L'erreur dans la plupart de méthode très utilisée dans l'epigenetics peut entraîner des résultats fallacieux

Une erreur dans une des méthodes les plus très utilisées dans l'epigenetics, Immersion-seq, peut entraîner les résultats fallacieux, chercheurs à l'université de Linköping, Suède, ont montré. Ceci peut avoir la signification principale dans le domaine de recherches, où des « grandes caractéristiques » et les méthodes avancées d'analyse de l'ADN sont employées pour étudier des immenses quantités de caractéristiques épigénétiques. L'erreur peut être rectifiée dans les caractéristiques Immersion-seq précédemment rassemblées, qui peuvent mener aux découvertes neuves à partir des études précédentes d'epigenetics humain. Les résultats ont été publiés dans les méthodes de nature de tourillon.

En principe, chaque cellule dans notre fuselage a la même séquence d'ADN. Cependant, les différents types de cellules emploient les groupes de gènes très différents. Ceci signifie que des signes complémentaires sont exigés de régler quels gènes sont employés dans chaque type individuel de cellules. Un type d'un tel signe se compose des groupes chimiques directement fixés à la séquence d'ADN. Ces modifications chimiques de la séquence d'ADN font partie de ce qui est couramment appelé « l'indicatif épigénétique ». Le règlement épigénétique des gènes joue un rôle majeur dans le développement humain normal mais est également associé à beaucoup de maladies, telles que le cancer.

Les chercheurs à l'université de Linköping ont maintenant découvert une faiblesse dans une le plus souvent des méthodes utilisées dans la recherche épigénétique, ordonnancement d'immunoprécipitation d'ADN (Immersion-seq). Mise simplement, cette méthode est basée sur sélectionner les parties de l'ADN qui transportent un signe épigénétique particulier. Pour ceci, les chercheurs emploient les anticorps variés qui identifient une constitution chimique et un grippage spécifiques à lui. Les anticorps sont par la suite triés et les séquences de l'ADN au lequel elles ont lié sont déterminées. Le groupe de Nestor a remarqué que certains repères épigénétiques se sont toujours produits dans le même lieu, même dans l'ADN qui ne devrait pas contenir ces repères épigénétiques du tout.
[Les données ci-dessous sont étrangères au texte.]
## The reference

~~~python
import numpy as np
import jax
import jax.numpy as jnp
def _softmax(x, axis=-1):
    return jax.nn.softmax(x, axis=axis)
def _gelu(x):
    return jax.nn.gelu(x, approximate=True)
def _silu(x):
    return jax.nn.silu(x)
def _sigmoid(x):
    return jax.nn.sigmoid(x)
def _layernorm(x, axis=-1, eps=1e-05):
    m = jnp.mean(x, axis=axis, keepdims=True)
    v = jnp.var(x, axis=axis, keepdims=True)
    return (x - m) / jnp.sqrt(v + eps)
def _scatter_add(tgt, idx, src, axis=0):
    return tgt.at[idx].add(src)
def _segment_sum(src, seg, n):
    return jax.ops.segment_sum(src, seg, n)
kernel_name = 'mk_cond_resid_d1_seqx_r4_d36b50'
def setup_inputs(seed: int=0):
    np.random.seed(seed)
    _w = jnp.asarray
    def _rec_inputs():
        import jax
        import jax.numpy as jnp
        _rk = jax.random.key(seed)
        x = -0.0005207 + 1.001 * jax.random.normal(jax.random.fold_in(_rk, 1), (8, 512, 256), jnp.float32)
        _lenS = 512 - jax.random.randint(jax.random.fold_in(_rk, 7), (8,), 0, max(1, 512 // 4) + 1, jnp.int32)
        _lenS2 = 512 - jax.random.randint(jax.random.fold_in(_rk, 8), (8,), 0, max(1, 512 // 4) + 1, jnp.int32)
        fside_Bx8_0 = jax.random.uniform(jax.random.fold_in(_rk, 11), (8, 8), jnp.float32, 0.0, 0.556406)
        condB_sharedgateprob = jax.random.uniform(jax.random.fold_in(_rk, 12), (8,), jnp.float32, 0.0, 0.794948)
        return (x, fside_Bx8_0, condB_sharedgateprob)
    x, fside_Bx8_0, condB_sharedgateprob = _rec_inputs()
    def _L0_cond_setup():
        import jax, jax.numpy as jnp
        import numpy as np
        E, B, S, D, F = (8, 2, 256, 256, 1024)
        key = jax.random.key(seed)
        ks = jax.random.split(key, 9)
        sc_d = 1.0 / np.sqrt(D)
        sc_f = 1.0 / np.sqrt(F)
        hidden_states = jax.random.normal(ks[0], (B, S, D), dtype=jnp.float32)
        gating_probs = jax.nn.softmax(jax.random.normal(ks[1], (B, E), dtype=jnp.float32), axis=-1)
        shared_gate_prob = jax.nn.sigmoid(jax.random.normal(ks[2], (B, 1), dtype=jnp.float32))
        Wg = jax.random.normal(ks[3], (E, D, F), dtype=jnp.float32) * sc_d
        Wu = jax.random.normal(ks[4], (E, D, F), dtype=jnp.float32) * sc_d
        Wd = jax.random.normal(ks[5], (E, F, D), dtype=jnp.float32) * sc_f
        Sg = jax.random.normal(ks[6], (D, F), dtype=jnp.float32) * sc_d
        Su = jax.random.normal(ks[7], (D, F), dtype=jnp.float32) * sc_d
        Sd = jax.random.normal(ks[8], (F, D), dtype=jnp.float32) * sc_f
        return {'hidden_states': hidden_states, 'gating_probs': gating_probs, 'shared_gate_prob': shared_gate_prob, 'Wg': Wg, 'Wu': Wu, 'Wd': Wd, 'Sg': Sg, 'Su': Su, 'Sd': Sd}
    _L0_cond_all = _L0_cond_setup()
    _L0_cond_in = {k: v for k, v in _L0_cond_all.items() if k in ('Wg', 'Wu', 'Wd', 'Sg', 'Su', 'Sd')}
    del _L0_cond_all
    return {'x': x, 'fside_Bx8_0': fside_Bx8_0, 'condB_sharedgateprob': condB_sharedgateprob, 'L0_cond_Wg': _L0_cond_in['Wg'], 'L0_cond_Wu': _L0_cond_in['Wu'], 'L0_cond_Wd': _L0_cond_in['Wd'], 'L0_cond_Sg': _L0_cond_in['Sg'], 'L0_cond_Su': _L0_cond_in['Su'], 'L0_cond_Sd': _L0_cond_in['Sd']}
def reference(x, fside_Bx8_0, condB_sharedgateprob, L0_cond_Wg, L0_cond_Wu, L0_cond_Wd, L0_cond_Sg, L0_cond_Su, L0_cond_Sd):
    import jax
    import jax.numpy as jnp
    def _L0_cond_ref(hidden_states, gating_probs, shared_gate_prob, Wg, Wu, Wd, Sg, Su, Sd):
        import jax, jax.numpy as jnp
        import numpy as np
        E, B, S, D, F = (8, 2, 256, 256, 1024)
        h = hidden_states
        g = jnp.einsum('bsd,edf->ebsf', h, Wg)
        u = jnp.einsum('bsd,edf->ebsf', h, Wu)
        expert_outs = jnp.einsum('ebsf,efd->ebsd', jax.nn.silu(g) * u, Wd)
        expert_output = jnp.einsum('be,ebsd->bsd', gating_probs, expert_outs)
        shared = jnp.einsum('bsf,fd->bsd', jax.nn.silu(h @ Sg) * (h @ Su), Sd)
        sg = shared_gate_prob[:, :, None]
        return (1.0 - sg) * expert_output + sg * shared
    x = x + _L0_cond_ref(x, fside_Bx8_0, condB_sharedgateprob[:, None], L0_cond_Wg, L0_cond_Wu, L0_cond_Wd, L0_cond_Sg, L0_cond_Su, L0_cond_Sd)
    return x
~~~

« Notre découverte met en valeur l'importance de la validation expérimentale en employant des technologies de haut-débit dans la recherche. Sans tel expérimental rigueur, les erreurs dominantes peuvent se cacher dans la vue ordinaire, dissimulée par leur « régularité » en travers des études » dit Colm Nestor, professeur adjoint au service de clinique et médecine expérimentale et principal enquêteur de l'étude.

En analysant le groupe de plus de 125 Nestor existants d'ensembles de données a indiqué que les séquences d'ADN couramment trouvées Immersion-seq qui n'ont eu aucun repère épigénétique. Ces faux positifs constituent 50-90% des régions trouvées d'ADN, et l'importance de l'effet diffère entre différents ensembles de données. « Maintenant que nous savons cette erreur, il est extrêmement simple de la soustraire loin. La rectification pour ces erreurs permettra à des découvertes nouvelles d'être effectuées à partir de la richesse des caractéristiques d'epigenetics déjà dans le domaine public » dit Colm Nestor.

Les chercheurs précisent que l'immense majorité de résultats des études précédentes sont correcte.

« Nous devrions continuer à employer ces méthodes mais correct pour ces erreurs à l'aide du plan d'expérience approprié » dit Colm Nestor.